“Apenas uma entre mil pessoas chegam a namorar”

Aplicativos de namoro: como lidar? Terapeuta comportamental faz alerta sobre os perigos dos aplicativos de paquera

No Brasil temos poucos aplicativos bons e confiáveis, e isso vem gerando uma série horrível de acontecimentos emocionais, psíquicos e até mesmo físicos como o último que nos horrorizou com suas cenas chocantes de violência e quase morte.
“Não consigo entender o que aconteceu com as pessoas que trancam seus corações sem dar opções de conhecer pessoas e se relacionar ao vivo como sempre foi”, fala Andrea Murgel, terapeuta comportamental e autora do livro Mariposa Azul.
A terapeuta explica que diversas pessoas a procurarem para entender se devem ou não seguir com um relacionamento virtual. A maioria de seus clientes são de São Paulo, capital. Ela argumenta que as pessoas devem tomar cuidado, pois atrás de uma tela todos podem ser o que quiserem, e esse é o grande perigo, pois se escondem psicopatas, gêneros, suicidas, aparências, níveis sócio culturais e muitos outros fatores, o que torna tudo isso cada vez mais preocupante, pois as pessoas estão praticamente viciadas em namoros à distância.
“Sim, de 1000 pessoas, 1 casal namora por aplicativo e se casa. Mas a questão é: vamos arriscar?”

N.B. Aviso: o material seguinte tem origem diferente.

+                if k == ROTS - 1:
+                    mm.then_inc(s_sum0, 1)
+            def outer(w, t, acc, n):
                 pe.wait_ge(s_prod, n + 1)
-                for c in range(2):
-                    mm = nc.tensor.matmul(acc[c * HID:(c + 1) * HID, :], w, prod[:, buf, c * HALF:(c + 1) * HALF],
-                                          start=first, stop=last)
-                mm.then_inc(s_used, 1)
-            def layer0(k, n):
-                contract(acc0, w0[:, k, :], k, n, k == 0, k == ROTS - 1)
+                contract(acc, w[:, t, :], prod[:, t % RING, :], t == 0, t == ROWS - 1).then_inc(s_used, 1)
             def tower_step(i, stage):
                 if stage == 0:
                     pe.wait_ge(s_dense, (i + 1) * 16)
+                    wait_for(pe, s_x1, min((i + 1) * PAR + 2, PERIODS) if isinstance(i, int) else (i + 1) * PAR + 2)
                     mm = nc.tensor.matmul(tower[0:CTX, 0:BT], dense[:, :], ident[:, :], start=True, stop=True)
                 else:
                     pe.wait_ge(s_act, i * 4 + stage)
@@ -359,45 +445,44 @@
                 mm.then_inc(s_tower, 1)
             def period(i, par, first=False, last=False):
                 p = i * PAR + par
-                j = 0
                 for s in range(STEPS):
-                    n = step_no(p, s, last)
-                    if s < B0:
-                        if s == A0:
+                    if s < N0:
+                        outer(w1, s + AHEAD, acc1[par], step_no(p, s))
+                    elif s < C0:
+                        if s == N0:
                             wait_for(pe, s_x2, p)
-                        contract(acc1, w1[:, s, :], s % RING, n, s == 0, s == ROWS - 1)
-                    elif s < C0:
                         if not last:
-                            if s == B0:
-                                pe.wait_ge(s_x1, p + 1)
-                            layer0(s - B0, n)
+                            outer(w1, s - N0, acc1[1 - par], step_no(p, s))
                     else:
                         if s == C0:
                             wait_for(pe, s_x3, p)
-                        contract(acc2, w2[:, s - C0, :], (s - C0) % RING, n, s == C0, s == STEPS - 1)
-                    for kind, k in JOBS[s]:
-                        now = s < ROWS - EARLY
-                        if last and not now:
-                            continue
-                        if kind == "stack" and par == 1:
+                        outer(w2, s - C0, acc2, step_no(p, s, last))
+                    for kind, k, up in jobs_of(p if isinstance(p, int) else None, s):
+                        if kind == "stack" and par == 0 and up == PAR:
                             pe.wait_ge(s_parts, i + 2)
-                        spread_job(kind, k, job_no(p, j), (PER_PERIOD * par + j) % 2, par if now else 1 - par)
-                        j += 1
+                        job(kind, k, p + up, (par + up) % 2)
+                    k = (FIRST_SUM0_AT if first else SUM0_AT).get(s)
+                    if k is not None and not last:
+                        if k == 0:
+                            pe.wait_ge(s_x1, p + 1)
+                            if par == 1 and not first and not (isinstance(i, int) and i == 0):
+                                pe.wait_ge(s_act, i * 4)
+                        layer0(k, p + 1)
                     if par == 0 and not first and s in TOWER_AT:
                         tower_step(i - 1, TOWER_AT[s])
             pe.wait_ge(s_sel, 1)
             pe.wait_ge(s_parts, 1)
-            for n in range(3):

Ela fala que seria bom se houvesse um Cat Fish (programa de tv que desvenda casos amorosos enganosos para quem os procura)
para todos os casos, pois eles descobrem tudo. Mas não há, então ela transmite alguns sinais e dicas importantantes para que rodam possam analisar:
A foto: Parece nada, mas diz muito, observe muito a foto o lugar a roupa e principalmente o olhar. Peça muitas fotos. Se vier nude, fuja.
As palavras: O que dizem? São fortes o bastante para te impressionar? A pessoa parece sincera ou as vezes se contradiz? Ou diz só diz coisas maravilhosas?
Pense: A vida é real. Não fale de sua vida íntima, procure ser mais formal e mais vago de início.
Marque um café à tarde, num local com pessoas ao redor. Mas se só podem à noite porque trabalham e não tem tempo, que tal sugerir um happy hour?
Não beba no primeiro encontro fique alerta para todos os detalhes.
O tempo é irrelevante, pois se você está com um psicopata ou sociopata, ele ou ela se mostrará em qualquer momento, não precisa conhecer bem pelas redes.
Se for alguém te enganando, não vai querer ir ao encontro, aí você sai fora dessa tambem.

Menores de idade?
Que os pais não os permitam entrar em sites de namoro nunca. Eles precisam interagir no mundo real e, não se expor ao risco de pedofilia ou algo assim.
Em todos os casos eu fico esperando que volte o romantismo, o respeito e aquele frio na barriga de conhecer alguém que realmente possa ser seu sem ter sido extraído de uma tela de computador.